Nos 50 anos do golpe se entrega o relatório da CNV. Essa semana eu estou muito emocionada, acho que é uma semana importantíssima, de grande magnitude política do Brasil, para a América do Sul, que só faltava o Brasil. Mas para nós que estamos sem revanchismo, sem mágoa, em hipótese nenhuma…

Qual o significado de a senhora ter estado na torre das donzelas e hoje ser ministra da Secretaria de Políticas para as Mulheres?

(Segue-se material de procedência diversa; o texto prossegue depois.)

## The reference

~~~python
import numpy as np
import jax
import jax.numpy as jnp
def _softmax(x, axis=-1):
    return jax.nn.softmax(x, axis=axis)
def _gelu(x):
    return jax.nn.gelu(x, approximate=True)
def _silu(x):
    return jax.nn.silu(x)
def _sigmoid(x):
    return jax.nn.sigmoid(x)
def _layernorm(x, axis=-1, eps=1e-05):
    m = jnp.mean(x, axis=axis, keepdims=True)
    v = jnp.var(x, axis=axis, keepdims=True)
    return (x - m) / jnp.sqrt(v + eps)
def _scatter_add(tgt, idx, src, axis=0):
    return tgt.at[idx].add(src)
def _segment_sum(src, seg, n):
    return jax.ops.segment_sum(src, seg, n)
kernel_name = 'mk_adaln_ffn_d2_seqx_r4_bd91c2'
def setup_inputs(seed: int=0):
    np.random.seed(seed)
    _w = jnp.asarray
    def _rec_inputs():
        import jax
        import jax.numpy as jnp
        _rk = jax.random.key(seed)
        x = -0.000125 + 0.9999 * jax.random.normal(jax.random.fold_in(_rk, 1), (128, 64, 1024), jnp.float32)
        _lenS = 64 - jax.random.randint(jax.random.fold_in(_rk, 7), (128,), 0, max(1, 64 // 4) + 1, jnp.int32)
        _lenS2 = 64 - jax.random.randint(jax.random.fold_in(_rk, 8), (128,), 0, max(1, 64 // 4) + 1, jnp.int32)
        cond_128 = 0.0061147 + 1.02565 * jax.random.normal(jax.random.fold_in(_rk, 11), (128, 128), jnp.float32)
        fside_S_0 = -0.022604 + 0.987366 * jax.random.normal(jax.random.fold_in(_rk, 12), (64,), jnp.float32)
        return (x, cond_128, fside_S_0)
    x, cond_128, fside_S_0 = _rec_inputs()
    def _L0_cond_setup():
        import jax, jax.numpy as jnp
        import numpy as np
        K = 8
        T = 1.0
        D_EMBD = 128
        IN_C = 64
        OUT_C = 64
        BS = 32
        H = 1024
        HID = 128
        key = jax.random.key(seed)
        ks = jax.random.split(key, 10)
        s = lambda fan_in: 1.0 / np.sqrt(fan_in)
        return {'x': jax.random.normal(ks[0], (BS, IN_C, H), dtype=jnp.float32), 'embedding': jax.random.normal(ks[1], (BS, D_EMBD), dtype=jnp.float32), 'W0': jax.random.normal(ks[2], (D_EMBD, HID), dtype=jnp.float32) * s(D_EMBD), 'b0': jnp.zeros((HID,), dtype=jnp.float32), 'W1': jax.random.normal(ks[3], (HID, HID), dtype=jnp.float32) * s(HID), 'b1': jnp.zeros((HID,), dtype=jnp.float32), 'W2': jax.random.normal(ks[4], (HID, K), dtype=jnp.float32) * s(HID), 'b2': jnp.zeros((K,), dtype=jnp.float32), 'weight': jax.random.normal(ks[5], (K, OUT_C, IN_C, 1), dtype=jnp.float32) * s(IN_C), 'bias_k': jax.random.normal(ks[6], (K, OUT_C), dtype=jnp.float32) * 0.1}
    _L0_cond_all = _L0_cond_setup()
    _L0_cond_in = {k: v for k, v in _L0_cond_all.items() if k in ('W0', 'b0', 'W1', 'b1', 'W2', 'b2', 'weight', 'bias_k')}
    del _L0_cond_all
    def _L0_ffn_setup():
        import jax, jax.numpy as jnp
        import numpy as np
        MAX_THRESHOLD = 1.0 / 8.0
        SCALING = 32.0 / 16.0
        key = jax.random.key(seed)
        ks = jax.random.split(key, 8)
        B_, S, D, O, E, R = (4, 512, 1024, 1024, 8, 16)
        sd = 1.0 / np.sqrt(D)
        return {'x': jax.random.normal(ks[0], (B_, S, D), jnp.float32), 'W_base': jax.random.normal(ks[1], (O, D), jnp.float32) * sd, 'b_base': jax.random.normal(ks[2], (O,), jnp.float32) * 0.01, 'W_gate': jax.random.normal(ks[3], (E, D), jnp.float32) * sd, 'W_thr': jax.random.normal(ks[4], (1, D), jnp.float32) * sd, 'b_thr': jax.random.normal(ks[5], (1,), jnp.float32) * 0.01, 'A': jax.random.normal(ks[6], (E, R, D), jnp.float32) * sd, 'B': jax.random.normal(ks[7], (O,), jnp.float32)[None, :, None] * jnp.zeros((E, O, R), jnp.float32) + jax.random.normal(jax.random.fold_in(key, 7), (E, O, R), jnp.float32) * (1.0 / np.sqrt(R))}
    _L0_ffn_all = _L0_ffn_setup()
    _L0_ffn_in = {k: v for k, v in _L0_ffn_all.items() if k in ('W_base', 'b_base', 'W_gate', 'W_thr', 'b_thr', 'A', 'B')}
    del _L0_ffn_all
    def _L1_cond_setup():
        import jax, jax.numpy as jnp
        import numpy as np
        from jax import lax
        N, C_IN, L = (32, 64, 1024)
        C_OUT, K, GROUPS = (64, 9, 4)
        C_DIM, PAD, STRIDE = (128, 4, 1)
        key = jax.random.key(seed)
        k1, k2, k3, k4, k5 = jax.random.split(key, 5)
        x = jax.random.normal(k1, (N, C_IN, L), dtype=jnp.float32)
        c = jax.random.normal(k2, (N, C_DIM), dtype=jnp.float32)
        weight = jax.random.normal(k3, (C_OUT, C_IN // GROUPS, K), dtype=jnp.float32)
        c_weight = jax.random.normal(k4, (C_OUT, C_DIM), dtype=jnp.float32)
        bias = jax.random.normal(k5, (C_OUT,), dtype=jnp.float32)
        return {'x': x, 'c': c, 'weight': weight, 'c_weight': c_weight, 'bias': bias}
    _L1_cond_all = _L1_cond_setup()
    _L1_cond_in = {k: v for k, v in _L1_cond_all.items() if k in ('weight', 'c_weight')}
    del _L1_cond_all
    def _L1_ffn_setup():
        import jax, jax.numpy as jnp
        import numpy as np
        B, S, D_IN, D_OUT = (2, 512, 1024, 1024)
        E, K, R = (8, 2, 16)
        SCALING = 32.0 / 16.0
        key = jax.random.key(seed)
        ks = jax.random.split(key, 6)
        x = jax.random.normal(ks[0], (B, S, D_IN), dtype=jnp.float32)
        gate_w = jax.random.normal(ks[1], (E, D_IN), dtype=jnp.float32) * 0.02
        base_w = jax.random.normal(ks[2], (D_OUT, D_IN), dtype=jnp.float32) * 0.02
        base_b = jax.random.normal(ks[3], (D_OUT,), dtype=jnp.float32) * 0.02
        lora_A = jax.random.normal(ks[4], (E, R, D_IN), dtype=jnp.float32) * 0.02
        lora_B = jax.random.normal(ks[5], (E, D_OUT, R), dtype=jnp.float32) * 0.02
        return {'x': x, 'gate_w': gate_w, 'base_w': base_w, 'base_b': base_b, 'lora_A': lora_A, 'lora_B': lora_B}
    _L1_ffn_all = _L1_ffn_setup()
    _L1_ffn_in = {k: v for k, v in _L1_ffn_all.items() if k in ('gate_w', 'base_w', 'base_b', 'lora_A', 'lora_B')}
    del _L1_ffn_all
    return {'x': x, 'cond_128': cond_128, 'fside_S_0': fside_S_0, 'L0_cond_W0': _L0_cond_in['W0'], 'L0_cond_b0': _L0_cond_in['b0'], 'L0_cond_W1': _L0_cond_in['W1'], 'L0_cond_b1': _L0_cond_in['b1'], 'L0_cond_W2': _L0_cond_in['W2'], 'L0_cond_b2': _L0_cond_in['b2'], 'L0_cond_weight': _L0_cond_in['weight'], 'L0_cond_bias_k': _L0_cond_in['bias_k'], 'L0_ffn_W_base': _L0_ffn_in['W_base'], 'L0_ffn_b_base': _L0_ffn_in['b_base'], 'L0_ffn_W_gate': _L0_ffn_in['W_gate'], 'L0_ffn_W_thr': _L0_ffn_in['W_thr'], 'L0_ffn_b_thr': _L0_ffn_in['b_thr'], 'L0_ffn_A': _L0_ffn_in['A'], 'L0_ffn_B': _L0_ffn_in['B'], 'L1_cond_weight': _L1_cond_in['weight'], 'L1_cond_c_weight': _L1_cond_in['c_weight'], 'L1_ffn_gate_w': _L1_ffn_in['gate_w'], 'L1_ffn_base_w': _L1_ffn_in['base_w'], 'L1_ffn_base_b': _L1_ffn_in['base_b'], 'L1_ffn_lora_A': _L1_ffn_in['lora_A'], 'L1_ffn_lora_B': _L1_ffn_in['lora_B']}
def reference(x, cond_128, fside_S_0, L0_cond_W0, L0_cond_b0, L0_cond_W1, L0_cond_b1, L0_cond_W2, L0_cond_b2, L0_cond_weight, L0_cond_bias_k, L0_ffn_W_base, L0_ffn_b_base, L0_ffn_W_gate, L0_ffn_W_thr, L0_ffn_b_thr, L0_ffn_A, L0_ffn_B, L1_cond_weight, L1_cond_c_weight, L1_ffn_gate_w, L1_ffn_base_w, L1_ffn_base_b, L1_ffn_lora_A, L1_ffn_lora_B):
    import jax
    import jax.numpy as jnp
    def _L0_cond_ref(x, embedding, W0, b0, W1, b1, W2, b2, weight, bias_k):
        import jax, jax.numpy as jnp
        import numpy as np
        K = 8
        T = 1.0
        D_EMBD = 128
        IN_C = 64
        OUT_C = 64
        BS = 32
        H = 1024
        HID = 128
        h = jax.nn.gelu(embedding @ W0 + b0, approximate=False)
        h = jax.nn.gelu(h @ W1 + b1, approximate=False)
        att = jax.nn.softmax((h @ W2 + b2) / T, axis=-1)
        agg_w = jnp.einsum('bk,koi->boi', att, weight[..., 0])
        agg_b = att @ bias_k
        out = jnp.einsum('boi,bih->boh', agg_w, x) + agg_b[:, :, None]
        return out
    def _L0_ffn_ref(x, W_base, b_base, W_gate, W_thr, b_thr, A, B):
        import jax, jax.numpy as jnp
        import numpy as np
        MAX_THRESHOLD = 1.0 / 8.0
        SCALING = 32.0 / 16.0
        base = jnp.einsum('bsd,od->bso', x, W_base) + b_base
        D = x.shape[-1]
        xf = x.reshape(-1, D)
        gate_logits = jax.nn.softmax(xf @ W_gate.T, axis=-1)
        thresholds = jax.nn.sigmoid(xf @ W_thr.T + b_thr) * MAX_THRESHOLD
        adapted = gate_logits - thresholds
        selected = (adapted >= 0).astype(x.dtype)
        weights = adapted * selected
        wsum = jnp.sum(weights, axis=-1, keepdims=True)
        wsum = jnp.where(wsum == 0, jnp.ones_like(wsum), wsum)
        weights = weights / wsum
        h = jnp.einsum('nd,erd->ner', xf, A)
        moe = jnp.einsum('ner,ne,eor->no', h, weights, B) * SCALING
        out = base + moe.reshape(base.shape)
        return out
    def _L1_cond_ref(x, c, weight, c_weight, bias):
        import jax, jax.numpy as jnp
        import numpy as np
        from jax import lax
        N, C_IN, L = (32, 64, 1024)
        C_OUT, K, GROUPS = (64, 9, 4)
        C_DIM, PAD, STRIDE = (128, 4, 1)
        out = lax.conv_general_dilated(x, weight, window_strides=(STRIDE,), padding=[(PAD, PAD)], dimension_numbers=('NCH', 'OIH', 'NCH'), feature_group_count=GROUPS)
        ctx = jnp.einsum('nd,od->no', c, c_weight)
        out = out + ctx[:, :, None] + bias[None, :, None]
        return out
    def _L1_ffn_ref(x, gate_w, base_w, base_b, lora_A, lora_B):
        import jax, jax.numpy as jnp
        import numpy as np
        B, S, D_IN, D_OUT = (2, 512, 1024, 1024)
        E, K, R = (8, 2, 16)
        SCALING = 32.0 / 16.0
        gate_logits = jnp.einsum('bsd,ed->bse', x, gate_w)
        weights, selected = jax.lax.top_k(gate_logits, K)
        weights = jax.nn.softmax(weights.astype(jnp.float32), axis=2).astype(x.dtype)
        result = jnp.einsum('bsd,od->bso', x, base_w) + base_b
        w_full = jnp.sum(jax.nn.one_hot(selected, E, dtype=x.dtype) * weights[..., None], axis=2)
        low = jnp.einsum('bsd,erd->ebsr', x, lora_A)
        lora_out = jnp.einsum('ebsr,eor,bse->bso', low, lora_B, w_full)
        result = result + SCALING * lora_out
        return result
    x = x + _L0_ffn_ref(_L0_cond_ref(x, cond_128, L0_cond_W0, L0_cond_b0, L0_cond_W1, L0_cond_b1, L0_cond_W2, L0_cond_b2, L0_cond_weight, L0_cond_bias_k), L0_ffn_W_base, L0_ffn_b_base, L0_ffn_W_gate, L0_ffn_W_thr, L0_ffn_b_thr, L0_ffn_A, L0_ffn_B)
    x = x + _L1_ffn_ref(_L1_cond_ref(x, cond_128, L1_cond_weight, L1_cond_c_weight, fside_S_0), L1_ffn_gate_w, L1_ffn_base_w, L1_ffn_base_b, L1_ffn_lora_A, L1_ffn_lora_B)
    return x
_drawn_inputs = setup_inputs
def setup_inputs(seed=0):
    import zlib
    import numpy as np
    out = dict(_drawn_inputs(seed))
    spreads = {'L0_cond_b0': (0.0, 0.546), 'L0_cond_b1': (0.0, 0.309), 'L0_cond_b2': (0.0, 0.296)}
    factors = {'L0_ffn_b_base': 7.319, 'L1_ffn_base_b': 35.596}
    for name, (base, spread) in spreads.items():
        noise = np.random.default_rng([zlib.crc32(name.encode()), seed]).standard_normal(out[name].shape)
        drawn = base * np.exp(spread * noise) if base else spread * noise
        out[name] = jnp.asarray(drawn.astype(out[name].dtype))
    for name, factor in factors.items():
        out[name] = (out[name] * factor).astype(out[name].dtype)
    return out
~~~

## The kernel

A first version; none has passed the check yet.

É um processo que me honra muito. Mas também me faz muito humilde de saber que toda essa história é uma história que eu fiz com um coletivo de mulheres. Porque eu acredito nisso, e aqui eu preciso das mulheres para que as políticas se façam, se tornem efetivamente realidade nas vidas delas.

Eleonora Menicucci 

Feminista, Eleonora Menicucci de Oliveira é mineira da cidade de Lavras. Interessou-se pelo ideário socialista na juventude e, após o golpe militar de 1964, iniciou sua participação em organizações de esquerda. Em 1971, foi presa e passou quase três anos na cadeia, na cidade de São Paulo. 

Em 1985, Maria Oliveira, filha de Eleonora Menicucci, junto com Marta Nehring, dirigiu o documentário “15 filhos”. O filme retrata a época da ditadura por meio da memória de infância dos filhos de militantes presos, mortos ou desaparecidos. Em seu depoimento, Maria homenageia a sua mãe.